After the required input values (100 to 110 inclusive, as displayed) have been hard coded into cells G23:G33, the range G22:H33 has been selected, and then a Data Table has been created by selecting ‘Data Table…’ from the ‘What-If Analysis’ drop-down in the ‘Forecast’ group of the ‘Data’ tab of the Ribbon, viz.
Since the inputs go down a column and the input cell is in cell H12, the resulting ‘Data Table’ dialog has been populated thus:
Assuming workbook calculations are set to ‘Automatic (ALT + T + O), that’s all you have to do – simple!
So, what’s the problem?
One of the things we always emphasise here at SumProduct is that models should be Consistent, Robust, Flexible and Transparent – something we call >CRaFT. “Flexible” means the model should not contain superfluous hard code and should use consistent formulae wherever possible. And therein lies the problem. Let me explain. Consider this revised example:
Here, the columnar inputs (cells G53:G63) have been replaced by a formula:
=IF(G52="",$H$42,G52+1)
This seems to be fairly innocuous and theoretically, should make the worksheet more efficient as inputs do not need to be typed in twice. However, look closer. The values in cells H55:H63 are wrong. This is a common trap. It’s dangerous using formulaic inputs in a Data Table.
So what went wrong?
A 1-dimensional columnar Data Table works procedurally as follows:
- Take the first input and put it in the input cell (so here, the value in cell G53 – 100 presently – would be copied as a value into cell H42)

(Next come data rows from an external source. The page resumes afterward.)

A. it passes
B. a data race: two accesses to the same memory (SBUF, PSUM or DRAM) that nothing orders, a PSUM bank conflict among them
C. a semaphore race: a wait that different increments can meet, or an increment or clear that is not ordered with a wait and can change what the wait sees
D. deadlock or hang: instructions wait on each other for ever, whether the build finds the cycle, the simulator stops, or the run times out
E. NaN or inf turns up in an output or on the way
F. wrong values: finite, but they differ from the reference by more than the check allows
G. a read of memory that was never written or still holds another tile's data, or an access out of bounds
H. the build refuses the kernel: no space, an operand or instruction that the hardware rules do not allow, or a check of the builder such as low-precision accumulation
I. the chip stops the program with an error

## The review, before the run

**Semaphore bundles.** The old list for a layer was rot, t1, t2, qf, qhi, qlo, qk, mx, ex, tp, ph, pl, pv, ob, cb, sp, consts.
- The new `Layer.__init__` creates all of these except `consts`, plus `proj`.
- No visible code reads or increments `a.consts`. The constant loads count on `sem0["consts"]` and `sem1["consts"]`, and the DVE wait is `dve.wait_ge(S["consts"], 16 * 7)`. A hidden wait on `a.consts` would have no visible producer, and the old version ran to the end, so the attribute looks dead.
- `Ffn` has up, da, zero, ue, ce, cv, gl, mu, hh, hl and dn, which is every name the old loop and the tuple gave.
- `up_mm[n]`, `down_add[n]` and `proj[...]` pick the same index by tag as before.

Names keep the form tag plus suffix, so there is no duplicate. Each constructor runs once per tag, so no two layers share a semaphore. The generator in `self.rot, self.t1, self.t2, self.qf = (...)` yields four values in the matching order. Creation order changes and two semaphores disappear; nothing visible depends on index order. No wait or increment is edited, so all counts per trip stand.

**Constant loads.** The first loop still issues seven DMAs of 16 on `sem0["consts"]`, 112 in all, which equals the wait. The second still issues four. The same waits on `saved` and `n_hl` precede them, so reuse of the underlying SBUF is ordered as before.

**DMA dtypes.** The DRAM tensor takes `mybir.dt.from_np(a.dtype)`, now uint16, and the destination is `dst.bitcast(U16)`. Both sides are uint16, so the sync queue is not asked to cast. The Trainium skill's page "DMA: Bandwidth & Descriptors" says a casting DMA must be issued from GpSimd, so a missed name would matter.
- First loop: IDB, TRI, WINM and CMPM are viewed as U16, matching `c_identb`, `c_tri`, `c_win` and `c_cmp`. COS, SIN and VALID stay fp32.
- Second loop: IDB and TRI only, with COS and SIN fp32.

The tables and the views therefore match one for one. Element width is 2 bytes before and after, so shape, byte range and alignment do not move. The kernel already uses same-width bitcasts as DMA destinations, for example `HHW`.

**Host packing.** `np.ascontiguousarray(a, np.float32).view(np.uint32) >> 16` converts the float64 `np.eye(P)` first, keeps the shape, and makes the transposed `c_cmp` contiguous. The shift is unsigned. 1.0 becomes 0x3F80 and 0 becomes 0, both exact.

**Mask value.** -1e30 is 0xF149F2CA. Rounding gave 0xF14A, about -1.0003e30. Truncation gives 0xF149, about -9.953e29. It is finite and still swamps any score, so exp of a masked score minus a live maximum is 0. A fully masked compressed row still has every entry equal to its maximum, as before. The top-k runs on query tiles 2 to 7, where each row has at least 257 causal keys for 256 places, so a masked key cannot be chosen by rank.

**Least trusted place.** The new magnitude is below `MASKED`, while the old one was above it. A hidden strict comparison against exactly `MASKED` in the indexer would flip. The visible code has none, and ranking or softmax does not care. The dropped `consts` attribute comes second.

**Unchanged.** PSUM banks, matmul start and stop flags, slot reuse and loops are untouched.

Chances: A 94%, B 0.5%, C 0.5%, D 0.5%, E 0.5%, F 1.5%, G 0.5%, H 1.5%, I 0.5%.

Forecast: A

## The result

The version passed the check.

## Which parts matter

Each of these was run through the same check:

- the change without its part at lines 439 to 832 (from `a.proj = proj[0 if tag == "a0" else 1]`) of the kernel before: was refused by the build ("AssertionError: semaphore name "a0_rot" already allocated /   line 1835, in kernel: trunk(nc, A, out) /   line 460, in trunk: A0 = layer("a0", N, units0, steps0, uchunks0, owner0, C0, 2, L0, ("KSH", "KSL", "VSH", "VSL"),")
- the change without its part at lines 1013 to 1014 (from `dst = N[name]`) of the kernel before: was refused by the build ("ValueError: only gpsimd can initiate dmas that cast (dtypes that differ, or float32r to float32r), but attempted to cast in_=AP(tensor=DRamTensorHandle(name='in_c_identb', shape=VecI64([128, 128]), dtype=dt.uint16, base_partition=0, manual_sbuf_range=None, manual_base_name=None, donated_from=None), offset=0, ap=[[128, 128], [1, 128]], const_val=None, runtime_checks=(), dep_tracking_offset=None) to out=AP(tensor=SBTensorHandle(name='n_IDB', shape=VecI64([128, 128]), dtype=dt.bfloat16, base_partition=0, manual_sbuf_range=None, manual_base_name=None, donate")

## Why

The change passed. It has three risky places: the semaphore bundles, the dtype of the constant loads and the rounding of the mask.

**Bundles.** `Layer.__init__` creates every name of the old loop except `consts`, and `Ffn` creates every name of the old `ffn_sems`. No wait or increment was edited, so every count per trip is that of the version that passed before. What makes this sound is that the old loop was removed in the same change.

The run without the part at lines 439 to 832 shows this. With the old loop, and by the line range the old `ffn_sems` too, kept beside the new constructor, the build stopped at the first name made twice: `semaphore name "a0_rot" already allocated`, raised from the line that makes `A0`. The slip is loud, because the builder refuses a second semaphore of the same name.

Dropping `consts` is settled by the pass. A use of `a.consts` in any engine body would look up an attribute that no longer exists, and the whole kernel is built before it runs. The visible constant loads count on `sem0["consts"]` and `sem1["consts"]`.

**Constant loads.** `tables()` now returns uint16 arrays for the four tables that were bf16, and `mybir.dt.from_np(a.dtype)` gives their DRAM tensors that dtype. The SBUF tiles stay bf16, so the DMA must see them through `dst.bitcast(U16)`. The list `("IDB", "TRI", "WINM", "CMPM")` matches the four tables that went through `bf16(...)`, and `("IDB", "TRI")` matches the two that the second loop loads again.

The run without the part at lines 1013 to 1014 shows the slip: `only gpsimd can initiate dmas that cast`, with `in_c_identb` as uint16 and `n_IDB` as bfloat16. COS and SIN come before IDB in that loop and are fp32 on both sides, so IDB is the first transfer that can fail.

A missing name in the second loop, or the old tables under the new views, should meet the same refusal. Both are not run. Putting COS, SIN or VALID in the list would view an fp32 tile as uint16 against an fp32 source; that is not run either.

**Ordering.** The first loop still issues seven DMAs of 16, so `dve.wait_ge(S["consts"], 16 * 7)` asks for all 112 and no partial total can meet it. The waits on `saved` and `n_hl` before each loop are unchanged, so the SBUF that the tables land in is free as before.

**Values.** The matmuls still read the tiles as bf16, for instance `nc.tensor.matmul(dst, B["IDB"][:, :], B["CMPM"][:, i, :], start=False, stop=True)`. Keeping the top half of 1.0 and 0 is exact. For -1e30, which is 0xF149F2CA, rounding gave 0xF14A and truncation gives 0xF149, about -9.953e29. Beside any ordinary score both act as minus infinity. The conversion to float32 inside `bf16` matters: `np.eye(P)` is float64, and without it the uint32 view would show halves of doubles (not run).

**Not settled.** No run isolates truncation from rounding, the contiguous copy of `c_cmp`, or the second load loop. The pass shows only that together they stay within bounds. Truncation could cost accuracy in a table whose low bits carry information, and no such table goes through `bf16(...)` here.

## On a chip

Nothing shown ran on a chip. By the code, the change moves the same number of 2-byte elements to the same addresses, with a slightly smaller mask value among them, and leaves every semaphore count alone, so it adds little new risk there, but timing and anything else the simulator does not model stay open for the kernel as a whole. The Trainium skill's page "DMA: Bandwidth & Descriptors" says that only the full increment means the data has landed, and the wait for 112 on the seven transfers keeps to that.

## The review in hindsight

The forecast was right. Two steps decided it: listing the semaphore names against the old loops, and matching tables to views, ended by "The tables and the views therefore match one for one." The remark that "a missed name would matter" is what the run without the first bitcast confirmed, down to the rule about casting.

- This would cause the values in the formulaic inputs to update (so cells G53:G63 would be updated to [still] display 100, 101, …, 109, 110)
- The result (cell H45, $100,000) would be recorded in the first row of outputs (cell H53)
- The second input – currently 101 (cell G54) – would then be pasted as a value into the input cell (cell H42)
- This would cause the values in the formulaic inputs to update (so cells G53:G63 would be updated to now display 101, 102, …, 110, 111 – these values have changed)
- The result (cell H45, $101,000) would be recorded in the second row of outputs (cell H54) (this is why this output remains correct)
- The third input – now revised to 103, not 102 (cell G55) – would then be pasted as a value into the input cell (cell H42)
- This would cause the values in the formulaic inputs to update (so cells G53:G63 would be updated to now display 103, 104, …, 112, 113 – these values have changed)
- The result (cell H45, $103,000, being $103 multiplied by 1,000) would be recorded in the third row of outputs (cell H55) (this is why this output is incorrect)
- The fourth input – now revised to 106, not 103 (cell G56) – would then be pasted as a value into the input cell (cell H42)
- This would cause the values in the formulaic inputs to update (so cells G53:G63 would be updated to now display 106, 107, …, 115, 116 – these values have changed)
- The result (cell H45, $106,000, being $106 multiplied by 1,000) would be recorded in the fourth row of outputs (cell H56) (this is why this output is also incorrect)
- And so on…
- When all outputs have been determined, the Data Table input values (cells G53:G63) are then reset to the original values (100 to 110 inclusive).
Explained like this, it’s easy to see the problem. If cell G53 had been left as a hard-coded value, or linked to an independent cell elsewhere, this would not have happened. However, people don’t get this, and the internet is littered with end users moaning that their Data Tables are wrong and Excel makes errors. It doesn’t; people do. Be careful; use inputs!